The Masters of the Universe on Wall Street, and in financial capitals around the world, will be holding their breath today. They’re waiting to see what happens to Germany’s mighty Deutsche Bank, the latest big bank to fall into crisis and roil the international markets.
If you are unfortunate enough to own Deutsche Bank shares, you know what I mean. The value of its common stock has fallen more than 65 percent in the past year, and a credit rating agency has moved its outlook to negative. The Department of Justice has demanded that Deutsche Bank pay $14 billion to settle an investigation into residential mortgage-backed securities, although the Bank hopes to negotiate down to a lower payment figure.

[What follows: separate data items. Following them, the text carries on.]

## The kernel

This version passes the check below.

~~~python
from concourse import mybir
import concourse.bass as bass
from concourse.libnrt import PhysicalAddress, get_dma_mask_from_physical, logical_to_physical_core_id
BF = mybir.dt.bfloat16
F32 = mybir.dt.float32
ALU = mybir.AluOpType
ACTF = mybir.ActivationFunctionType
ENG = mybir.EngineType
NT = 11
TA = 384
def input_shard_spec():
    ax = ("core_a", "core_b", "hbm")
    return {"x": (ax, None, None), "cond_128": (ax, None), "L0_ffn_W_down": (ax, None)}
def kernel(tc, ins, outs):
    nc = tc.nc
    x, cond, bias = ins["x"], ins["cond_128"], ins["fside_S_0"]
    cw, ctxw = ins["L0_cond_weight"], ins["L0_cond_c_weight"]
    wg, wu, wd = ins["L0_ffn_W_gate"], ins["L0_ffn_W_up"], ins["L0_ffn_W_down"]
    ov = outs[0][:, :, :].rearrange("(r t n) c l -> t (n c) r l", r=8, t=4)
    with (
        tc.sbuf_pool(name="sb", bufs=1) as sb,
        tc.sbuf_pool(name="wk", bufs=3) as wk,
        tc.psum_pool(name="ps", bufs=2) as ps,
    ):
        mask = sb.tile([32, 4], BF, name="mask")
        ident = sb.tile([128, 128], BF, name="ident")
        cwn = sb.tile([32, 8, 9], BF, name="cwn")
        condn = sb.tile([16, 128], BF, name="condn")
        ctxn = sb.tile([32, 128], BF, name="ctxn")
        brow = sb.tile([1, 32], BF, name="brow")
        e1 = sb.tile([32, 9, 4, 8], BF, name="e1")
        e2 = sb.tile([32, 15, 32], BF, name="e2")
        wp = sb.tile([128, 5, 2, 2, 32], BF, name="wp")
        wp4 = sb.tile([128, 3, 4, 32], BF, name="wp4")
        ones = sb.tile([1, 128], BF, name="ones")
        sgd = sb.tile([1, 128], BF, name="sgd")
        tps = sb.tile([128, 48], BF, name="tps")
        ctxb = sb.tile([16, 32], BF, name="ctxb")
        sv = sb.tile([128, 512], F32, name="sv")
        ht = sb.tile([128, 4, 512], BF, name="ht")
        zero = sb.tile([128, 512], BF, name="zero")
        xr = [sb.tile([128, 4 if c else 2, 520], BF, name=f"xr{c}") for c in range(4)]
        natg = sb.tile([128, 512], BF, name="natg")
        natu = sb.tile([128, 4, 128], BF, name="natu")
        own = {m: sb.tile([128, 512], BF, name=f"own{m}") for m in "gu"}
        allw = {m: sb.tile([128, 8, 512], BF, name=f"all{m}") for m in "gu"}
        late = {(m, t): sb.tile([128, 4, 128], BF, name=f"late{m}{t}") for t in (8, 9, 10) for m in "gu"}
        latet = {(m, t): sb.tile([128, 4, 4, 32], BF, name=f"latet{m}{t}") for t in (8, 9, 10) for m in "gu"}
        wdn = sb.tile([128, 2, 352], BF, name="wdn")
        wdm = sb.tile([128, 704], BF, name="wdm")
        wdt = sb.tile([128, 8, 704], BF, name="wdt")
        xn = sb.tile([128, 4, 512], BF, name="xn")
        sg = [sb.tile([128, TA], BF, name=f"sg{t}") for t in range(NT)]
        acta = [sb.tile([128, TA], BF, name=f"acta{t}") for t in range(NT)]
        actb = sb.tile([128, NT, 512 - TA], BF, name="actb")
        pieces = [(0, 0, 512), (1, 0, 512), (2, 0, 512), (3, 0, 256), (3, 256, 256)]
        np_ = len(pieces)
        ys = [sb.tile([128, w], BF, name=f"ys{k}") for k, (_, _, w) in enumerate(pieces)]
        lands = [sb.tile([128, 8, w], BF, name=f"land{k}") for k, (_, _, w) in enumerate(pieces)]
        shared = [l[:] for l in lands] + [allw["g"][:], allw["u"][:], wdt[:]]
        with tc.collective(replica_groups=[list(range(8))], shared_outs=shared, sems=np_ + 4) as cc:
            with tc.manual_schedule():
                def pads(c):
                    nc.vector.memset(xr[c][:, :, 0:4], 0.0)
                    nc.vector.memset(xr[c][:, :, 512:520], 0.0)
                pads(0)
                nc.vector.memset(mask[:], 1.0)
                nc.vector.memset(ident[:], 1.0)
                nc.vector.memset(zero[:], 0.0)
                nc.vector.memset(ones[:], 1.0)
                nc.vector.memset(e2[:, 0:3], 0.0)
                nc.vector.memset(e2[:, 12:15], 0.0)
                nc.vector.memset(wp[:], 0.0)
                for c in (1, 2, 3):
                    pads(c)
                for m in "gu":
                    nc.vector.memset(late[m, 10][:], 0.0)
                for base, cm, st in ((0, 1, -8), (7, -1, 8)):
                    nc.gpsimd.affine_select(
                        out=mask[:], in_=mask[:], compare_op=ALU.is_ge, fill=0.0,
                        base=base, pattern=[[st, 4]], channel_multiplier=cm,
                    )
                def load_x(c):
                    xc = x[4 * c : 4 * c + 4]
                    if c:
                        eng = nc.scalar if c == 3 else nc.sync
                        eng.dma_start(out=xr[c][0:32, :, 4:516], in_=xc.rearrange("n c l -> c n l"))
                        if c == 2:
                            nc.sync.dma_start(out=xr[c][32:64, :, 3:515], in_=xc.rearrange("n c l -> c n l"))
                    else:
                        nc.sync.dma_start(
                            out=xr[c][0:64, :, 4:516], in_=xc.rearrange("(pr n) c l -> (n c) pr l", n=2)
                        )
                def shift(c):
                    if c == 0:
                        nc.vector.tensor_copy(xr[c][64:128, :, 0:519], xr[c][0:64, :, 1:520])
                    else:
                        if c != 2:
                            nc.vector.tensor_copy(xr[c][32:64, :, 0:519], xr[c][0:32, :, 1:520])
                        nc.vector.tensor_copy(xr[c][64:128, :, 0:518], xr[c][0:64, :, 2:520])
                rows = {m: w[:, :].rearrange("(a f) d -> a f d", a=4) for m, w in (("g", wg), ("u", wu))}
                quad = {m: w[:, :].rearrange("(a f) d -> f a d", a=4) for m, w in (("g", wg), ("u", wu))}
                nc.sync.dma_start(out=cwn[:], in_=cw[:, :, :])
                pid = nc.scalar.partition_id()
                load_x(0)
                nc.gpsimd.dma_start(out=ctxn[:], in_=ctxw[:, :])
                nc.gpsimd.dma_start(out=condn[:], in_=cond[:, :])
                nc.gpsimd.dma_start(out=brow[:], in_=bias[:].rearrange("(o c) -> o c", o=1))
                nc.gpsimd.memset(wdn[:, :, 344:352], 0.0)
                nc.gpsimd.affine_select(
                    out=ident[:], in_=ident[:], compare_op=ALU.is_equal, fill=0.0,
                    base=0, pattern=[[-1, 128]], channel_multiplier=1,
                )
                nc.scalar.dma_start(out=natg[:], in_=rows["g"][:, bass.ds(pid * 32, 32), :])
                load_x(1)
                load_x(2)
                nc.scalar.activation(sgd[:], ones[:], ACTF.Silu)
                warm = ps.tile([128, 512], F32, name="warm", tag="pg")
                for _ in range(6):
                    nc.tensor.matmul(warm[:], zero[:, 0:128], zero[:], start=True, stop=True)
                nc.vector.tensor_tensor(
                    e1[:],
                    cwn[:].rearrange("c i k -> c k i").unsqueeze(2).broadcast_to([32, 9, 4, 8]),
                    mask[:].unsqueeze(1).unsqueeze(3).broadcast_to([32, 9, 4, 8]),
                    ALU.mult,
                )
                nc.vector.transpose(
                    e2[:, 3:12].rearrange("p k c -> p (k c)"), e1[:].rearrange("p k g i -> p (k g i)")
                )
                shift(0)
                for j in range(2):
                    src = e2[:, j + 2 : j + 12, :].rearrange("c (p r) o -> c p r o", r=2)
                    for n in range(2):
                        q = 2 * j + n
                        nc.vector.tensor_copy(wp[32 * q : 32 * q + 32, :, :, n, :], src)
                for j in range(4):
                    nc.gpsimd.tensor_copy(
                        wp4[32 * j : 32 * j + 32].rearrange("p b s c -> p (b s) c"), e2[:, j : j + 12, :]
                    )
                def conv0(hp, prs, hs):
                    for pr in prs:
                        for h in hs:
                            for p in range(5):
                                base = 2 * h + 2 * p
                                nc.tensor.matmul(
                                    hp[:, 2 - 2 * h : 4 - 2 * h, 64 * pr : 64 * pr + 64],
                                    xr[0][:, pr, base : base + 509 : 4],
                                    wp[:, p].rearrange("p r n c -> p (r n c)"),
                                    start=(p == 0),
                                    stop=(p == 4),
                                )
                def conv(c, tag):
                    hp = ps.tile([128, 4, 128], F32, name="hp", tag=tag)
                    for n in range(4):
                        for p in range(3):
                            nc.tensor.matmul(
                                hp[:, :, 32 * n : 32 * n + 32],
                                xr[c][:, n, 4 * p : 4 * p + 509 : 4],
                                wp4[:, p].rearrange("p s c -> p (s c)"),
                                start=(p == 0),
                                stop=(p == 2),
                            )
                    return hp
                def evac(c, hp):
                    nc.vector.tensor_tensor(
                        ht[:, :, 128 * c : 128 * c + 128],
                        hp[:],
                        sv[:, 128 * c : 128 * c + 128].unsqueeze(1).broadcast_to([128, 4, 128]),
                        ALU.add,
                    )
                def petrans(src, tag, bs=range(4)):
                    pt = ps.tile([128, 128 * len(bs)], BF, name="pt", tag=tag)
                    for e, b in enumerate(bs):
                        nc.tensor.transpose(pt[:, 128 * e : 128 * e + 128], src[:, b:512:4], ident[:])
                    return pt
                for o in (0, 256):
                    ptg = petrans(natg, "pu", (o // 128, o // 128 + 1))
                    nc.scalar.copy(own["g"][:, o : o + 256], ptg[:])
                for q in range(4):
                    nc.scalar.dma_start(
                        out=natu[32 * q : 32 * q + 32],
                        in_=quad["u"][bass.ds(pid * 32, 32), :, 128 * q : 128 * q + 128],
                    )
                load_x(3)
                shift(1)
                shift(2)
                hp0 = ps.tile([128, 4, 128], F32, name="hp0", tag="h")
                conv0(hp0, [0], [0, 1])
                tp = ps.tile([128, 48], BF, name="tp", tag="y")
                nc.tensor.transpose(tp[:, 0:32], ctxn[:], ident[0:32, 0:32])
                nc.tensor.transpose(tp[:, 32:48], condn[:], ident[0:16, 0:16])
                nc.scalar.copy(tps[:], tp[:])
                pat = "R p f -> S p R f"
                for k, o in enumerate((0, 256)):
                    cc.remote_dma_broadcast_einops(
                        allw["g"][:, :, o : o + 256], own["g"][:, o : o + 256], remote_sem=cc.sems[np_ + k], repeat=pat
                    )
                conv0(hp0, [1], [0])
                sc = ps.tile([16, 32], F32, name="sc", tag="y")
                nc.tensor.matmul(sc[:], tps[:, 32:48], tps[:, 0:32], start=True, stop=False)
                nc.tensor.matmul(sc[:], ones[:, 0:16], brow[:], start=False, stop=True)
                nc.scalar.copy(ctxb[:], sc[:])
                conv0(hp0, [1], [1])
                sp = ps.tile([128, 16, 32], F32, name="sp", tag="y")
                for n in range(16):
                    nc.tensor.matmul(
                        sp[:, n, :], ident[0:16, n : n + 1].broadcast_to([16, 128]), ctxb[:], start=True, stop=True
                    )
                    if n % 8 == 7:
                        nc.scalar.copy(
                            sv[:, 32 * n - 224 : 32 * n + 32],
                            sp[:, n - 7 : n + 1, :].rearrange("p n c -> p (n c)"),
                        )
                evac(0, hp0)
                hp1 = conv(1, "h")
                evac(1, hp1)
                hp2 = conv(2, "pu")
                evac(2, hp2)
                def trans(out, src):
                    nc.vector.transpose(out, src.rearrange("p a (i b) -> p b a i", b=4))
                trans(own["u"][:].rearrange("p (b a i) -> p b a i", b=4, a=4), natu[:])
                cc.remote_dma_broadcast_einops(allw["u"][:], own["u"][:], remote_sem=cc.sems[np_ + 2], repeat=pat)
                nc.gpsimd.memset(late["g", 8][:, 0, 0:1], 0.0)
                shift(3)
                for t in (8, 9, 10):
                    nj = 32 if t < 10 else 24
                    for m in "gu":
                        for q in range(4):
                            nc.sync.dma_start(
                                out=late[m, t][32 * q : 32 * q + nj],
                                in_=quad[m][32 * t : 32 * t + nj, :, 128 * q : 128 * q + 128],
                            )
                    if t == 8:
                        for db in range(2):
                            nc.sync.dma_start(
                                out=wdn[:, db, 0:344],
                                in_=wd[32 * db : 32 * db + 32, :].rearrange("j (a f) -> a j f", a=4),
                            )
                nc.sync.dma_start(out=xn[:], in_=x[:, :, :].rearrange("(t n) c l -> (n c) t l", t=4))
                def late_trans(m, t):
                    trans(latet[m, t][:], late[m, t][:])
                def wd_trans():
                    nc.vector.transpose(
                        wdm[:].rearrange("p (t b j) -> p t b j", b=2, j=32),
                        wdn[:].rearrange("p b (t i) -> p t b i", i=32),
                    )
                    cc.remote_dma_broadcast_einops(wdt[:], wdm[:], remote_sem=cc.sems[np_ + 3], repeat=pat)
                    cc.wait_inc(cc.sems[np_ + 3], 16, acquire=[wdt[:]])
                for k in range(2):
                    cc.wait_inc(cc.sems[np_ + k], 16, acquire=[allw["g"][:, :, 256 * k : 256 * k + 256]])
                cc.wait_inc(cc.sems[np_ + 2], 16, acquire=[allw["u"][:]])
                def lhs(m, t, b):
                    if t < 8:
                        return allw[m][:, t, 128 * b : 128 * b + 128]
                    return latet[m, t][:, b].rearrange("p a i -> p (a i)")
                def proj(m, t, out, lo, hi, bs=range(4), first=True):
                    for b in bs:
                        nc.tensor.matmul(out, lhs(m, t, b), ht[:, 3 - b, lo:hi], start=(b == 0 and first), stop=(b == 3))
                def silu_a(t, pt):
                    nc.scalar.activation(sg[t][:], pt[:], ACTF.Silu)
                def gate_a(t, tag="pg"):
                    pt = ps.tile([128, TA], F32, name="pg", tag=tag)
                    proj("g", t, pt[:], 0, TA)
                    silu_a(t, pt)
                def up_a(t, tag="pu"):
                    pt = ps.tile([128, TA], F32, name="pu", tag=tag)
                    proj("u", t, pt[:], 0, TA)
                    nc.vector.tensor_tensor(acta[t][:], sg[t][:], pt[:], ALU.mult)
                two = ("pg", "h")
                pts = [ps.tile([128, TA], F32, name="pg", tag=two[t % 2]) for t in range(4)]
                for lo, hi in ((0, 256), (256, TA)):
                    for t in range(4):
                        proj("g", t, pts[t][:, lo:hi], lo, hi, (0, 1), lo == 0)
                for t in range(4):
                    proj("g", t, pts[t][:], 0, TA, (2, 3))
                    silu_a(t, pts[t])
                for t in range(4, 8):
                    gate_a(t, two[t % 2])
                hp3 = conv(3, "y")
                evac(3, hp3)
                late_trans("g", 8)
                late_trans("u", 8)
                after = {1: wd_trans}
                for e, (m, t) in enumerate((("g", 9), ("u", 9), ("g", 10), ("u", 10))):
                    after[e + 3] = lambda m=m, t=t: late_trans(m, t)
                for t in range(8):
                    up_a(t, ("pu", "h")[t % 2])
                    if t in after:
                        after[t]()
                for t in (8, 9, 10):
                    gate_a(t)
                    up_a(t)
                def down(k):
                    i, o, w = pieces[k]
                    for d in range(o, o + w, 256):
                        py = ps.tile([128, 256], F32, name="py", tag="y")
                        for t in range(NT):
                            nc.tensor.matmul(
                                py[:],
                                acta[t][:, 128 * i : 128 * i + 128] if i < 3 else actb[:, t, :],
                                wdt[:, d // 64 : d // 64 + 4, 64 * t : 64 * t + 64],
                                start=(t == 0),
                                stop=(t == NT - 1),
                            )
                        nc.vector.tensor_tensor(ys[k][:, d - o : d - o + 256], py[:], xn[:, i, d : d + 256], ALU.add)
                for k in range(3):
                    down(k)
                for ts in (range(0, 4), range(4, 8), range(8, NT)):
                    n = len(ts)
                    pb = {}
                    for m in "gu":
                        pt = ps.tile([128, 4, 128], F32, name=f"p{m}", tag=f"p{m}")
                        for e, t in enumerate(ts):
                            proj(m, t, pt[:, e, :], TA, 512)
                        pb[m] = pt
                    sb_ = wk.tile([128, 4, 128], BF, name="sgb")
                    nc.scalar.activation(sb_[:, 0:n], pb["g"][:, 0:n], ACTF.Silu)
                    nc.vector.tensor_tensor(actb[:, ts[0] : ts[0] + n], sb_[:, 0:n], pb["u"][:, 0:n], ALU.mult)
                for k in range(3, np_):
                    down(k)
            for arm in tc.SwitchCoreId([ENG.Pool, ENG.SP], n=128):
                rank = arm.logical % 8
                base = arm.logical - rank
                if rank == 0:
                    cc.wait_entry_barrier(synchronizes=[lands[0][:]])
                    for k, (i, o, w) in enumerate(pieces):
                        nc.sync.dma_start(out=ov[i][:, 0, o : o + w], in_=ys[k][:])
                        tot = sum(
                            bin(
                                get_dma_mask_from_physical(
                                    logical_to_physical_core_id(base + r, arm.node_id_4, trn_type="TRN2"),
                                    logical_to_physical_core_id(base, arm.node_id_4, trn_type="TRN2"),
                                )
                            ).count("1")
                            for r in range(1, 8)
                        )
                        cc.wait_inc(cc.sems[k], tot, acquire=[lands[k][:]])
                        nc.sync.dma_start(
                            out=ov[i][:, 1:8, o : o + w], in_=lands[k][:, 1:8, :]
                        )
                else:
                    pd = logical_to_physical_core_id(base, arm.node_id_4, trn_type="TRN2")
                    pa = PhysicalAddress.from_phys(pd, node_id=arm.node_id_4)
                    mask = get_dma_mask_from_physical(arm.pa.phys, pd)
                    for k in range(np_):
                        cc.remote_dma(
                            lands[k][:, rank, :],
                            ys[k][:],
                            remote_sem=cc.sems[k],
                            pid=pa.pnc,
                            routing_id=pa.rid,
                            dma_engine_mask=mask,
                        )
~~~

Deutsche Bank has been removed from European blue chip stock index because its share price has fallen so far, so fast, and now there are reports that some hedge funds are moving holdings out of Deutsche Bank to other banks.
Why should we care? Because earlier this year the International Monetary Fund issued a report that found that Deutsche Bank “appears to be the most important net contributor to systemic risks in the global banking system.” “Systemic risks in the global banking system” — there’s a phrase that should send shivers down your spine. The bank has substantial exposure in derivatives . . . and equally important, it has significant connections to the big banks in America, Great Britain, China, Japan, and other countries around the globe. In our modern, globalist world, that’s just how the huge financial concerns work. That means that any serious problem at Deutsche Bank will have a ripple effect in America — an effect that is already being felt in the markets here.
Sound familiar? Hey, I thought this was supposed to have been fixed in 2009.